Applying this fact-specific analysis, we concluded in 1994 that a planned deployment of
up to 20,000 United States troops to Haiti to oust military leaders and reinstall Haiti’s legitimate
government was not a “war” requiring advance congressional approval. Id. at 174 n.1, 178-79
& n.10; see also Address to the Nation on Haiti, 30 Weekly Comp. Pres. Doc. 1799 (Sept. 18,
1994); Maureen Taft-Morales & Clare Ribando Seelke, Cong. Research Serv., RL32294, Haiti:
Developments and U.S. Policy Since 1991 and Current Congressional Concerns 4 (2008).
“In deciding whether prior Congressional authorization for the Haitian deployment was
constitutionally necessary,” we observed, “the President was entitled to take into account the
anticipated nature, scope, and duration of the planned deployment, and in particular the limited
antecedent risk that United States forces would encounter significant armed resistance or suffer
or inflict substantial casualties as a result of the deployment.” Haiti Deployment, 18 Op. O.L.C.
at 179. Similarly, a year later we concluded that a proposed deployment of approximately
20,000 ground troops to enforce a peace agreement in Bosnia and Herzegovina also was not a
“war,” even though this deployment involved some “risk that the United States [would] incur
(and inflict) casualties.” Proposed Bosnia Deployment, 19 Op. O.L.C. at 333. For more than
two years preceding this deployment, the United States had undertaken air operations over
Bosnia to enforce a UNSC-declared “no-fly zone,” protect United Nations peacekeeping forces,
and secure “safe areas” for civilians, including one two-week operation in which NATO attacked
hundreds of targets and the United States alone flew over 2300 sorties—all based on the
President’s “constitutional authority to conduct the foreign relations of the United States and as
Commander in Chief and Chief Executive,” without a declaration of war or other specific prior
approval from Congress. Letter to Congressional Leaders Reporting on the Deployment of
United States Aircraft to Bosnia-Herzegovina, 1995 Pub. Papers of William J. Clinton 1279,
1280 (Sept. 1, 1995); see also, e.g., Letter to Congressional Leaders on Bosnia, 30 Weekly
Comp. Pres. Doc. 2431, 2431 (Nov. 22, 1994); Letter to Congressional Leaders on Bosnia-
Herzegovina, 30 Weekly Comp. Pres. Doc. 1699, 1700 (Aug. 22, 1994); Letter to Congressional
Leaders on Protection of United Nations Personnel in Bosnia-Herzegovina, 30 Weekly Comp.
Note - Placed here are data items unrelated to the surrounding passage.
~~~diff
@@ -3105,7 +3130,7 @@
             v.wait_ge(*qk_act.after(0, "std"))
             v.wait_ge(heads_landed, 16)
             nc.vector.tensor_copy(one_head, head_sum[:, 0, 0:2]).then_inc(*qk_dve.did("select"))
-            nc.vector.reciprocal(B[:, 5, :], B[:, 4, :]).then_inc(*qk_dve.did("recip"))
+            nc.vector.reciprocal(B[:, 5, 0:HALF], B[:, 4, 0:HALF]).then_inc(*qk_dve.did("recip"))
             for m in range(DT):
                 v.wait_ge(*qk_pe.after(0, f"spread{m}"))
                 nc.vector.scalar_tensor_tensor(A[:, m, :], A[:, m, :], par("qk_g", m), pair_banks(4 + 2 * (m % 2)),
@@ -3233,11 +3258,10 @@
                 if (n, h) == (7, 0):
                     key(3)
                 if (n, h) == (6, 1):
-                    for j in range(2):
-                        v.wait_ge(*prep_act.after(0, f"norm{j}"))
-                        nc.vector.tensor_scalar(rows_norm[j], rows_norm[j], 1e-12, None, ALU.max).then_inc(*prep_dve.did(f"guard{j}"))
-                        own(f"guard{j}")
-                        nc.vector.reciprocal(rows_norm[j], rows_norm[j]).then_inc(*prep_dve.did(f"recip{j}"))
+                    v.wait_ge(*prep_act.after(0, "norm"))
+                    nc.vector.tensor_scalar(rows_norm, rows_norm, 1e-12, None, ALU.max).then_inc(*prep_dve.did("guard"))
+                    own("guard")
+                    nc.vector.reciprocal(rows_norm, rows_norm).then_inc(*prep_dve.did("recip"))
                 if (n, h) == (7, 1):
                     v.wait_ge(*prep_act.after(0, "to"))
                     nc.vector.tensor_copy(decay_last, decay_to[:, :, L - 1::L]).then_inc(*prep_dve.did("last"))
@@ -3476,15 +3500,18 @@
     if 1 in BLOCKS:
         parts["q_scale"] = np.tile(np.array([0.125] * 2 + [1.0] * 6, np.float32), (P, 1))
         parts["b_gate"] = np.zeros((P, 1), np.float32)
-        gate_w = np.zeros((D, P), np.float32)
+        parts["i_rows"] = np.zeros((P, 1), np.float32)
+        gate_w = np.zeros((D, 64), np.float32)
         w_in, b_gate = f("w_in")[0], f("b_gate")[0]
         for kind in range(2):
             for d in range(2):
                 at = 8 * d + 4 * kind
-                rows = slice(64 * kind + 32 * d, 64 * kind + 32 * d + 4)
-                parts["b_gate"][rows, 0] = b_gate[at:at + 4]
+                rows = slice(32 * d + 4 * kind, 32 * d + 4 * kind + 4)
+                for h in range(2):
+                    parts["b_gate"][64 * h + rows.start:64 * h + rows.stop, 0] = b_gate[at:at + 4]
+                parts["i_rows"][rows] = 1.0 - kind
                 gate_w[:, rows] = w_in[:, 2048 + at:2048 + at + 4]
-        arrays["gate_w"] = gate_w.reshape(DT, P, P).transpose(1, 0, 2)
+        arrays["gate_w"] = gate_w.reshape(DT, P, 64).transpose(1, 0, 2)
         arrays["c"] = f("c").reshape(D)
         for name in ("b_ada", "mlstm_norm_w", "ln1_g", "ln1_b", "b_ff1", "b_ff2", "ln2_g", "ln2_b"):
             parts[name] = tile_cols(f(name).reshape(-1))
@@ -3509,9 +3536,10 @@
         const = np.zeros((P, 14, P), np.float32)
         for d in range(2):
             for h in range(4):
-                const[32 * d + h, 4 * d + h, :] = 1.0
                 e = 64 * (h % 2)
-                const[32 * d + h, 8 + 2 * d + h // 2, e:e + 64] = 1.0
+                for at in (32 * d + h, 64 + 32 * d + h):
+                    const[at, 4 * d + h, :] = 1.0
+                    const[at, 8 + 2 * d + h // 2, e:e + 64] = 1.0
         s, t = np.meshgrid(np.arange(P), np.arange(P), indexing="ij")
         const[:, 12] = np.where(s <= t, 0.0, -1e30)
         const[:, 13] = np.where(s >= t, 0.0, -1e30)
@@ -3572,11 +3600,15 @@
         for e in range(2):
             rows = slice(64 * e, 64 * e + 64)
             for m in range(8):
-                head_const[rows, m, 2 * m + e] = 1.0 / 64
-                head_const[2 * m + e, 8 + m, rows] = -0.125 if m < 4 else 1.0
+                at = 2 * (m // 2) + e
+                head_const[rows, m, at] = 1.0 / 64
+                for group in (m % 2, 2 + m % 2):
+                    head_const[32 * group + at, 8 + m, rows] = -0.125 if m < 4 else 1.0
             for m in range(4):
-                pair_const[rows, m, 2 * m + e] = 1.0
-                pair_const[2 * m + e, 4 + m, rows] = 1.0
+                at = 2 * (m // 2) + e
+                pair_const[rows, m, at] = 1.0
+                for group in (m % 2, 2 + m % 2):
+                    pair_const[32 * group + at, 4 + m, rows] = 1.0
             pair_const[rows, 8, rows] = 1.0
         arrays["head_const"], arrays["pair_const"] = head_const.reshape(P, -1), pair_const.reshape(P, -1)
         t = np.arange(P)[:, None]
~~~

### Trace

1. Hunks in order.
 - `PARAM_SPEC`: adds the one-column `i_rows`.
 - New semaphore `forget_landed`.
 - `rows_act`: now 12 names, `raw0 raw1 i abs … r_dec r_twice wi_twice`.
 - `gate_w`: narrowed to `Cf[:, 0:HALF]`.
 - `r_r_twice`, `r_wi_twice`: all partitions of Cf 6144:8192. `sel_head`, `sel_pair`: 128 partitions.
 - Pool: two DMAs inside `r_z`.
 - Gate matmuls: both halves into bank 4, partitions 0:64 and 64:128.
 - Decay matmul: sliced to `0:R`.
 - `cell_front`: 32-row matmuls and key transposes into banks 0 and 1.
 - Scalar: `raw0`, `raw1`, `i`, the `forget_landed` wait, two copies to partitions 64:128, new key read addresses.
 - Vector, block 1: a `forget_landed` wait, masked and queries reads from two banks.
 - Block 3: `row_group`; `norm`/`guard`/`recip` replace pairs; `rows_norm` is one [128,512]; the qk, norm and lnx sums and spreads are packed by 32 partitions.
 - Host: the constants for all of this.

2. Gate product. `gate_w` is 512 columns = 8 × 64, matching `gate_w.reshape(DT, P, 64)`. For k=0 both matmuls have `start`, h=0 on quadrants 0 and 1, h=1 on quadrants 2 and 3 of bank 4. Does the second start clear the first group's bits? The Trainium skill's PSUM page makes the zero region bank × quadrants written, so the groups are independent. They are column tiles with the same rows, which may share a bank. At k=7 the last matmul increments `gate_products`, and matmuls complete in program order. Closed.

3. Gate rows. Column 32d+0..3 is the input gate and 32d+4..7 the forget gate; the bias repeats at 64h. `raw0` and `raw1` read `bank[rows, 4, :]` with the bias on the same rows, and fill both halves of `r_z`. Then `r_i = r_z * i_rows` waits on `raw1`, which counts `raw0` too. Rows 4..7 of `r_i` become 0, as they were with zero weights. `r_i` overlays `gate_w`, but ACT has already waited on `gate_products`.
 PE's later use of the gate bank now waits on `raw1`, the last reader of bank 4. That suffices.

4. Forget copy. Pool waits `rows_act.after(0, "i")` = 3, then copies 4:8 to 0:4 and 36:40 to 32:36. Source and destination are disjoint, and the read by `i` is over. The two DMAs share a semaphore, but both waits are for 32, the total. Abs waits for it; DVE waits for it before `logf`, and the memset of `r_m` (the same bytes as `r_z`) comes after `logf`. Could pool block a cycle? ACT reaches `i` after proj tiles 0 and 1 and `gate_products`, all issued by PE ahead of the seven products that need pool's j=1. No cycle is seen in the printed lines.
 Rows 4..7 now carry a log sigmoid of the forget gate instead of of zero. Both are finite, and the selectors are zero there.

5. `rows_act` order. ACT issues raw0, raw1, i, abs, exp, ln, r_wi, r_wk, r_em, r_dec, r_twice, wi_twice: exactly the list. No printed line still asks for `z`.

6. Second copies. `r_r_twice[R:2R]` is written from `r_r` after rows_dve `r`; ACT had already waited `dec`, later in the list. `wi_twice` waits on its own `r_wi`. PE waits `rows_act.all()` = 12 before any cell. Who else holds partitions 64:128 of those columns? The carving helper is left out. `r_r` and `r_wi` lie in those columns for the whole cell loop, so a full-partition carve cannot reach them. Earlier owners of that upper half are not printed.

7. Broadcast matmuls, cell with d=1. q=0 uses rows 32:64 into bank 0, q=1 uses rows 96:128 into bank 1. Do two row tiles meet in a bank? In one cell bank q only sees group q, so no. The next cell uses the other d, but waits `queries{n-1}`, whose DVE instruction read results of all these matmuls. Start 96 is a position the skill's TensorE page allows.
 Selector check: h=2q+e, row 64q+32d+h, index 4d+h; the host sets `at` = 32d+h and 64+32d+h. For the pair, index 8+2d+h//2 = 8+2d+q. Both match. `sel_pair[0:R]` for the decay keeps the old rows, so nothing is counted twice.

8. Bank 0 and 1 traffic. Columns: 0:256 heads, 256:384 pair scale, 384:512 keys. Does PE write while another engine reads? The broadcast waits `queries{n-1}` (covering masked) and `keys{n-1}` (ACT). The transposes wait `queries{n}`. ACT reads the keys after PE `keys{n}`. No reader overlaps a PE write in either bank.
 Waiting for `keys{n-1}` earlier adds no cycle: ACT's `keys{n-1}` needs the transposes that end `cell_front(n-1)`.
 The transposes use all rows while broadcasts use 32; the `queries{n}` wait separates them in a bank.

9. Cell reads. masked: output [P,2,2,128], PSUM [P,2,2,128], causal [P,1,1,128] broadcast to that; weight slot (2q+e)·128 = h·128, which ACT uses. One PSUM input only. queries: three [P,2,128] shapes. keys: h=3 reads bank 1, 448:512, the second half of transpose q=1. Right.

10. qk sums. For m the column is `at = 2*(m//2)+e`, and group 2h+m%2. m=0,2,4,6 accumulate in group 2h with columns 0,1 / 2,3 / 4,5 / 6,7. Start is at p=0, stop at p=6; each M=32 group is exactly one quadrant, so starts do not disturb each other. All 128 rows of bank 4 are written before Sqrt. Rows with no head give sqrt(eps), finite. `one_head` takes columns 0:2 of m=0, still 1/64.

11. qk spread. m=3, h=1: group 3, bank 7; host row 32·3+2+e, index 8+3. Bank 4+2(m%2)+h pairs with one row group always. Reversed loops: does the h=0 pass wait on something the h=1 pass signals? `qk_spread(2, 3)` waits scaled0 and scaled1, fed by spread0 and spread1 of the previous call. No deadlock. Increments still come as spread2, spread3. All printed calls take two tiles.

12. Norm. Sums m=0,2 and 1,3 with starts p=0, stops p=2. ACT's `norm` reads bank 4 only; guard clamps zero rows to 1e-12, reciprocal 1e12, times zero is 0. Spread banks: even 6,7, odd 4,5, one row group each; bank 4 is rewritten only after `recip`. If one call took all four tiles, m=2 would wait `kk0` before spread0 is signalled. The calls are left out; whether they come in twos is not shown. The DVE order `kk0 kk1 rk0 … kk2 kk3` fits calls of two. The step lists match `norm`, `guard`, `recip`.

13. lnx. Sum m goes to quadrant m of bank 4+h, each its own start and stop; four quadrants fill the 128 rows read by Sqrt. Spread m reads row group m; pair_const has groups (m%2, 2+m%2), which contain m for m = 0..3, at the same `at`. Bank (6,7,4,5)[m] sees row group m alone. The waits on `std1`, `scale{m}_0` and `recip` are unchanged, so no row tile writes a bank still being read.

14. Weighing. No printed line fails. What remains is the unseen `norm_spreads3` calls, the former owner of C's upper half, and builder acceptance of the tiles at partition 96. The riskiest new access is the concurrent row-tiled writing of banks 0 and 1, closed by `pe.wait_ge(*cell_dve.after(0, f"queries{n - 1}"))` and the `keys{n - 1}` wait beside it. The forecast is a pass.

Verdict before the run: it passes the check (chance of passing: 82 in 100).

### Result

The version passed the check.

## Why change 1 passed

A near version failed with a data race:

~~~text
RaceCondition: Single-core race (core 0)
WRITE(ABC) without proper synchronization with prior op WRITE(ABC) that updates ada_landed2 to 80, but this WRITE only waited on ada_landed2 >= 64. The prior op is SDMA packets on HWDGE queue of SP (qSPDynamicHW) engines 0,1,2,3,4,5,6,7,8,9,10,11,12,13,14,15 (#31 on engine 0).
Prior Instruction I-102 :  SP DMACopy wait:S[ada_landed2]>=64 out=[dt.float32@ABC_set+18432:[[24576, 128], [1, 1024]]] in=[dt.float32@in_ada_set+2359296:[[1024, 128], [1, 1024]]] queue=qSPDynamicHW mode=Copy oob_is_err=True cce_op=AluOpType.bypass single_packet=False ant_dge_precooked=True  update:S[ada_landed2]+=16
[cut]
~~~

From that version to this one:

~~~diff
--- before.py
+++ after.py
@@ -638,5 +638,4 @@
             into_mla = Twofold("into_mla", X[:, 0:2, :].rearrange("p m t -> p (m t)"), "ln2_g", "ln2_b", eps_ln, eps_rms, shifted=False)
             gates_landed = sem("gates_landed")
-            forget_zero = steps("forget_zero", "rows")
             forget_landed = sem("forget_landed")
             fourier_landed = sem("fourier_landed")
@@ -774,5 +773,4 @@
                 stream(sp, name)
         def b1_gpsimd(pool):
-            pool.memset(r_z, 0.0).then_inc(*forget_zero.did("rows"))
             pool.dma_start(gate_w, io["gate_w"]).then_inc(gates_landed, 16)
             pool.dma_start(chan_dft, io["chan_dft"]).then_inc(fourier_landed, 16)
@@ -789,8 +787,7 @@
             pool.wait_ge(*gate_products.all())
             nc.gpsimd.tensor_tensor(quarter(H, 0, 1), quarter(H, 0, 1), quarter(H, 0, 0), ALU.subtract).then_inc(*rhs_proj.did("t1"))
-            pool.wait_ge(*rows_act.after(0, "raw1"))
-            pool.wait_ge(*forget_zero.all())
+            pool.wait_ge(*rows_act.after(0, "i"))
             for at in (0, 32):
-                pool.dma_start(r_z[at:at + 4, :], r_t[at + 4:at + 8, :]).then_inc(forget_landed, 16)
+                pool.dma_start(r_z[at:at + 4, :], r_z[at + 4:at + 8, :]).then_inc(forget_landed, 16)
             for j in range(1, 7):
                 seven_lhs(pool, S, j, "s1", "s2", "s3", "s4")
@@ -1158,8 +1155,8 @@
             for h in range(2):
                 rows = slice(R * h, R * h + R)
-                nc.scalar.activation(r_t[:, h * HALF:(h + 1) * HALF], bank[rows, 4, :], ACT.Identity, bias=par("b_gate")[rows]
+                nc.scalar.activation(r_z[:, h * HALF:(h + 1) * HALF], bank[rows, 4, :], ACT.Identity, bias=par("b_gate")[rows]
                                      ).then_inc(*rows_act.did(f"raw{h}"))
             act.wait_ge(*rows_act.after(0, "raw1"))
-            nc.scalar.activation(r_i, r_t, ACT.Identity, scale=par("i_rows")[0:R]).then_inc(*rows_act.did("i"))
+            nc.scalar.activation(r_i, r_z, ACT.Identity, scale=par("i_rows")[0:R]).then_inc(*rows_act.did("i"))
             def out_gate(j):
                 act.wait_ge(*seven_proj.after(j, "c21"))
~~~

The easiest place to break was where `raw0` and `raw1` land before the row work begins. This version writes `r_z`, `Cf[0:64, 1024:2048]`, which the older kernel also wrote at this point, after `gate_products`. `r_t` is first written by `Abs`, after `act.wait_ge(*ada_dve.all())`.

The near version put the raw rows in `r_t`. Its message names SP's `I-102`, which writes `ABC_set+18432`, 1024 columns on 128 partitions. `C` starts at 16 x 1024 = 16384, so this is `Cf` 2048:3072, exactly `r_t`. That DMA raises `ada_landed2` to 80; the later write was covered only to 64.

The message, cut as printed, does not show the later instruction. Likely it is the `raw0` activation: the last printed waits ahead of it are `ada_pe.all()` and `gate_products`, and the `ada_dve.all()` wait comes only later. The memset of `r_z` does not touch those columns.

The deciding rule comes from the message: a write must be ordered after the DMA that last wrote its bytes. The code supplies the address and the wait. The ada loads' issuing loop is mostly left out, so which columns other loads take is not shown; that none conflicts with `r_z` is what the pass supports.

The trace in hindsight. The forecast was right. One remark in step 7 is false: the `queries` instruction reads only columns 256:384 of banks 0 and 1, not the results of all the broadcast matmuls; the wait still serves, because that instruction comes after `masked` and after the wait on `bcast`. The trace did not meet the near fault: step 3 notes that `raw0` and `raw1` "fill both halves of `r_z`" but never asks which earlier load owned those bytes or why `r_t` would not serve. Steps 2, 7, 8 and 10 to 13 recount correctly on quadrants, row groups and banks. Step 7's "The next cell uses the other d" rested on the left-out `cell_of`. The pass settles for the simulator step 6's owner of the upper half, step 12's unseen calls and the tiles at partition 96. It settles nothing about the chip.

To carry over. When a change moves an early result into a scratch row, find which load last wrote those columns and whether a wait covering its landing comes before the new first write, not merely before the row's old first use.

Pres. Doc. 793, 793 (Apr. 12, 1994); Letter to Congressional Leaders Reporting on NATO
Action in Bosnia, 30 Weekly Comp. Pres. Doc. 406, 406 (Mar. 1, 1994); Letter to Congressional
Leaders on the Conflict in the Former Yugoslavia, 30 Weekly Comp. Pres. Doc. 324, 325
(Feb. 17, 1994); Letter to Congressional Leaders Reporting on the No-Fly Zone Over Bosnia,
29 Weekly Comp. Pres. Doc. 586, 586 (Apr. 13, 1993); Proposed Bosnia Deployment, 19 Op.
O.L.C. at 328-29; Deliberate Force: A Case Study in Effective Air Campaigning 334, 341-44
(Col. Robert C. Owen, ed., 2000), available at http://purl.access.gpo.gov/GPO/LPS20446.
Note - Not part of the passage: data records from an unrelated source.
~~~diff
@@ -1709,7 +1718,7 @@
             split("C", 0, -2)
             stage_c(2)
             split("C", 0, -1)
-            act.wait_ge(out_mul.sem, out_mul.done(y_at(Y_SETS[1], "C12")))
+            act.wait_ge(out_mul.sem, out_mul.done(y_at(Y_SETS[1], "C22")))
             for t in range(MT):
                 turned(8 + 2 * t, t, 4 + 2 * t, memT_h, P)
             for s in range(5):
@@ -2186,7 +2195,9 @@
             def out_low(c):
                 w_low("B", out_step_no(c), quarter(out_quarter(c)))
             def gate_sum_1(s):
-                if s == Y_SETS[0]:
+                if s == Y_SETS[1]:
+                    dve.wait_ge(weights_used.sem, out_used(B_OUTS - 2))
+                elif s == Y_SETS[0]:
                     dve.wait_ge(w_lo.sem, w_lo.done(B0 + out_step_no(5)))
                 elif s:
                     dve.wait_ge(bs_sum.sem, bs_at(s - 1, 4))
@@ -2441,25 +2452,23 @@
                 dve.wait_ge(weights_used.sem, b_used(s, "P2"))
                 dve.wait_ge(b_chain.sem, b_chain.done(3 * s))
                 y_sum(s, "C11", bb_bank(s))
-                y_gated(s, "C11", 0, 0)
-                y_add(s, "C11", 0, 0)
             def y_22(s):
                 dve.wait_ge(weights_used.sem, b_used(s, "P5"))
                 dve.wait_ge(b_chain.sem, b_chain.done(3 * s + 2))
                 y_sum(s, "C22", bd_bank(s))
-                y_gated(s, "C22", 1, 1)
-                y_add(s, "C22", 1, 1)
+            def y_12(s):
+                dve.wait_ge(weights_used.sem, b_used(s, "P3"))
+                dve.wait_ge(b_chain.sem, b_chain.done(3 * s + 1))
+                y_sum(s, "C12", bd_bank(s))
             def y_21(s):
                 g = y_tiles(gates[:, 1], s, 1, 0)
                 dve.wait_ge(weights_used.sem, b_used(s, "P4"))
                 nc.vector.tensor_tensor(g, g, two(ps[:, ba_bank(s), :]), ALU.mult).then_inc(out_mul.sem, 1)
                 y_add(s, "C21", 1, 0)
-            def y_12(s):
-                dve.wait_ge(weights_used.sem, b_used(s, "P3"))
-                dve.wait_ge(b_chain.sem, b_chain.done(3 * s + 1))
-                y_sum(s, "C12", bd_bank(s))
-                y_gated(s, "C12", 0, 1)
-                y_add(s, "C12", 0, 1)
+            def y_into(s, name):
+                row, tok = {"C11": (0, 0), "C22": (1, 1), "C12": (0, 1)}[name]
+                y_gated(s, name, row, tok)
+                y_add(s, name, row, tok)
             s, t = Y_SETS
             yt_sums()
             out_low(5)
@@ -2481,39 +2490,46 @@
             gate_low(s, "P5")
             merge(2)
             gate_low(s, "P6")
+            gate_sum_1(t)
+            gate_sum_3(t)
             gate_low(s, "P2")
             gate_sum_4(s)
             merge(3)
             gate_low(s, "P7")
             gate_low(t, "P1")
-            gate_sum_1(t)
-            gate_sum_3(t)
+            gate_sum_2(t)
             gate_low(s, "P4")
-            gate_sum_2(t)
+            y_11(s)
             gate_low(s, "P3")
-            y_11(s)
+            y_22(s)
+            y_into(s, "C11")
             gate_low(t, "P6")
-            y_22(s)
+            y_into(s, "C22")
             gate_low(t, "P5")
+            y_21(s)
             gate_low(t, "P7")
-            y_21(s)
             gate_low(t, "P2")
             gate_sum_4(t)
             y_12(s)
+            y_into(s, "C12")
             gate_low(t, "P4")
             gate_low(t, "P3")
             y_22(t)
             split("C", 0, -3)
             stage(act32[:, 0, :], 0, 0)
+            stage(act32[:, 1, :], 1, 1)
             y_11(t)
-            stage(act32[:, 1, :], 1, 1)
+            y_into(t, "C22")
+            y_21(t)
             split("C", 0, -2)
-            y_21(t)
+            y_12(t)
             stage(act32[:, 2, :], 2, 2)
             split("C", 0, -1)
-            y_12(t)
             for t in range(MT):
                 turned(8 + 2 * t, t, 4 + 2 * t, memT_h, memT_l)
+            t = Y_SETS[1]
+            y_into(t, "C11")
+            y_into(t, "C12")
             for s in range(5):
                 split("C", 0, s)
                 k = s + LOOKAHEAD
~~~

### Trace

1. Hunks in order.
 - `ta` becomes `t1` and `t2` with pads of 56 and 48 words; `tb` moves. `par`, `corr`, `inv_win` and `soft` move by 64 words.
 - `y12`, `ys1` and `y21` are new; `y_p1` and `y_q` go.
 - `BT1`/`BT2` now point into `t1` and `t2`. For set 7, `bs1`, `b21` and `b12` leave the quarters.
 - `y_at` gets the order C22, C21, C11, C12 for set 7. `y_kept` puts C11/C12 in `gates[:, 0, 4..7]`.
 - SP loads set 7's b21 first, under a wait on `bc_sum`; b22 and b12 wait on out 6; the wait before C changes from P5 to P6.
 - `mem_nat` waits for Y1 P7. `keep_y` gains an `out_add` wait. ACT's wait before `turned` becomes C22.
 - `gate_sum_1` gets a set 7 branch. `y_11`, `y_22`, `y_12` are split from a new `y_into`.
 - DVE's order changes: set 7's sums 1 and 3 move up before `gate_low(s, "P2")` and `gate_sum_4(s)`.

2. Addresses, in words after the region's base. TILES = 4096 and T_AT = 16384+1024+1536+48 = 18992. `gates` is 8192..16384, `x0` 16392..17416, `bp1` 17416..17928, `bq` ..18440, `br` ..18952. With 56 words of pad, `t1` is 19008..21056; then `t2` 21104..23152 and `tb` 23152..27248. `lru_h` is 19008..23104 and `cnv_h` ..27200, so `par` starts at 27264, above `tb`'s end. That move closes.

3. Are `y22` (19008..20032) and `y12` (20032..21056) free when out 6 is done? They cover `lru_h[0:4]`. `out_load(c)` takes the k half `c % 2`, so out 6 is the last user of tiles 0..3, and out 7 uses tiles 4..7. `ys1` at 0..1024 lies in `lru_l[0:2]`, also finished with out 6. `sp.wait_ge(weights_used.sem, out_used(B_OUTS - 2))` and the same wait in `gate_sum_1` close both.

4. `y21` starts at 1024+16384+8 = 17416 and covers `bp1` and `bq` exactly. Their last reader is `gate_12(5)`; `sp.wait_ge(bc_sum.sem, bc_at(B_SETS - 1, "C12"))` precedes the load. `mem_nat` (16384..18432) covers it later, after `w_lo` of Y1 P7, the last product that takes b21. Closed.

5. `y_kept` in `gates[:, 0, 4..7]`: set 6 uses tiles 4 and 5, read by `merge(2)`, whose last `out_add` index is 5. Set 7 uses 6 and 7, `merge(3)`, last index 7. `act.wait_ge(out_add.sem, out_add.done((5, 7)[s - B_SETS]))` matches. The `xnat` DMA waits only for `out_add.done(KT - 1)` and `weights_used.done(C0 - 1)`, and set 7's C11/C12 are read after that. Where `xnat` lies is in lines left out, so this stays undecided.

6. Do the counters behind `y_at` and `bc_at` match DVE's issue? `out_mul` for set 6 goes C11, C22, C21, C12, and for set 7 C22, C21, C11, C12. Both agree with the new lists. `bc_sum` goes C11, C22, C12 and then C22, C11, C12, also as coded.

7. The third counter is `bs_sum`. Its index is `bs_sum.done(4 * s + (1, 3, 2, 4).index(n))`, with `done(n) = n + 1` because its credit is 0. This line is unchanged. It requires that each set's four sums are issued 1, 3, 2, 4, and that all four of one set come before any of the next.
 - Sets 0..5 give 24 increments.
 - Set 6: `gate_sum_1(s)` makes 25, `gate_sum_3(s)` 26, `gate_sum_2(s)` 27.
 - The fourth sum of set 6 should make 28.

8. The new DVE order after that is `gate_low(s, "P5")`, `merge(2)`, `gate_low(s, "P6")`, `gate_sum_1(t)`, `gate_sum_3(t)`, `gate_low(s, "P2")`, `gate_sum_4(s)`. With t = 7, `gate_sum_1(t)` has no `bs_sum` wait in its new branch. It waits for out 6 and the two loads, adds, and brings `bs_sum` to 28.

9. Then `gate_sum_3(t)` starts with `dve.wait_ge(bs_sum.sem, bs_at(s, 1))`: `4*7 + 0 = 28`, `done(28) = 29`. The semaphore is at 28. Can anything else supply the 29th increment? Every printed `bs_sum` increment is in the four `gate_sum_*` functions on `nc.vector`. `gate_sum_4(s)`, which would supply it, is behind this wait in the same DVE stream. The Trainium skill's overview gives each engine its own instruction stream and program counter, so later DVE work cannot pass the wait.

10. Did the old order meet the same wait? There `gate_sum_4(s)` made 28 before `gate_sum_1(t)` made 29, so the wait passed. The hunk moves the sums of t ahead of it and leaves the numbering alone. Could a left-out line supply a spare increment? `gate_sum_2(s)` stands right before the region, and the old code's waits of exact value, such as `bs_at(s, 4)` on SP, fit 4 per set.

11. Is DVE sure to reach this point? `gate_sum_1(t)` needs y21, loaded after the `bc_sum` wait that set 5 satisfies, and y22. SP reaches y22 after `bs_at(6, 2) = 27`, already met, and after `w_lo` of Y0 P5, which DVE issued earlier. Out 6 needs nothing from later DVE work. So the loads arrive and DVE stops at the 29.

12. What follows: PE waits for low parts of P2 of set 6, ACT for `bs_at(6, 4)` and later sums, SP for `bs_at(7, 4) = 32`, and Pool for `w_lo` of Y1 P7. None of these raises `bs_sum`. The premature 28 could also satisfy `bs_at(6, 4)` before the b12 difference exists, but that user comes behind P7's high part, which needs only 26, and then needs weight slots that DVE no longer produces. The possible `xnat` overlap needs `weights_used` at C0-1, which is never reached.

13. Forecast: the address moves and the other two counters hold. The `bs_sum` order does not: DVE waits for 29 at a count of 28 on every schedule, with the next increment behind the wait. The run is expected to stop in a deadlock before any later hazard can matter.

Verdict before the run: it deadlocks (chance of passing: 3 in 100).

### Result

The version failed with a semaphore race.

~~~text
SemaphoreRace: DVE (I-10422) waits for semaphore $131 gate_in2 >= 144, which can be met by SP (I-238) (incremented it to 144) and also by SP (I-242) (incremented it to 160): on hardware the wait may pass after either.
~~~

This Office acknowledged that “deployment of 20,000 troops on the ground is an essentially
different, and more problematic, type of intervention,” than air or naval operations because of
the increased risk of United States casualties and the far greater difficulty of withdrawing United
States ground forces. But we nonetheless concluded that the anticipated risks were not sufficient
to make the deployment a “‘war’ in any sense of the word.” Proposed Bosnia Deployment, 19
Op. O.L.C. at 333-34.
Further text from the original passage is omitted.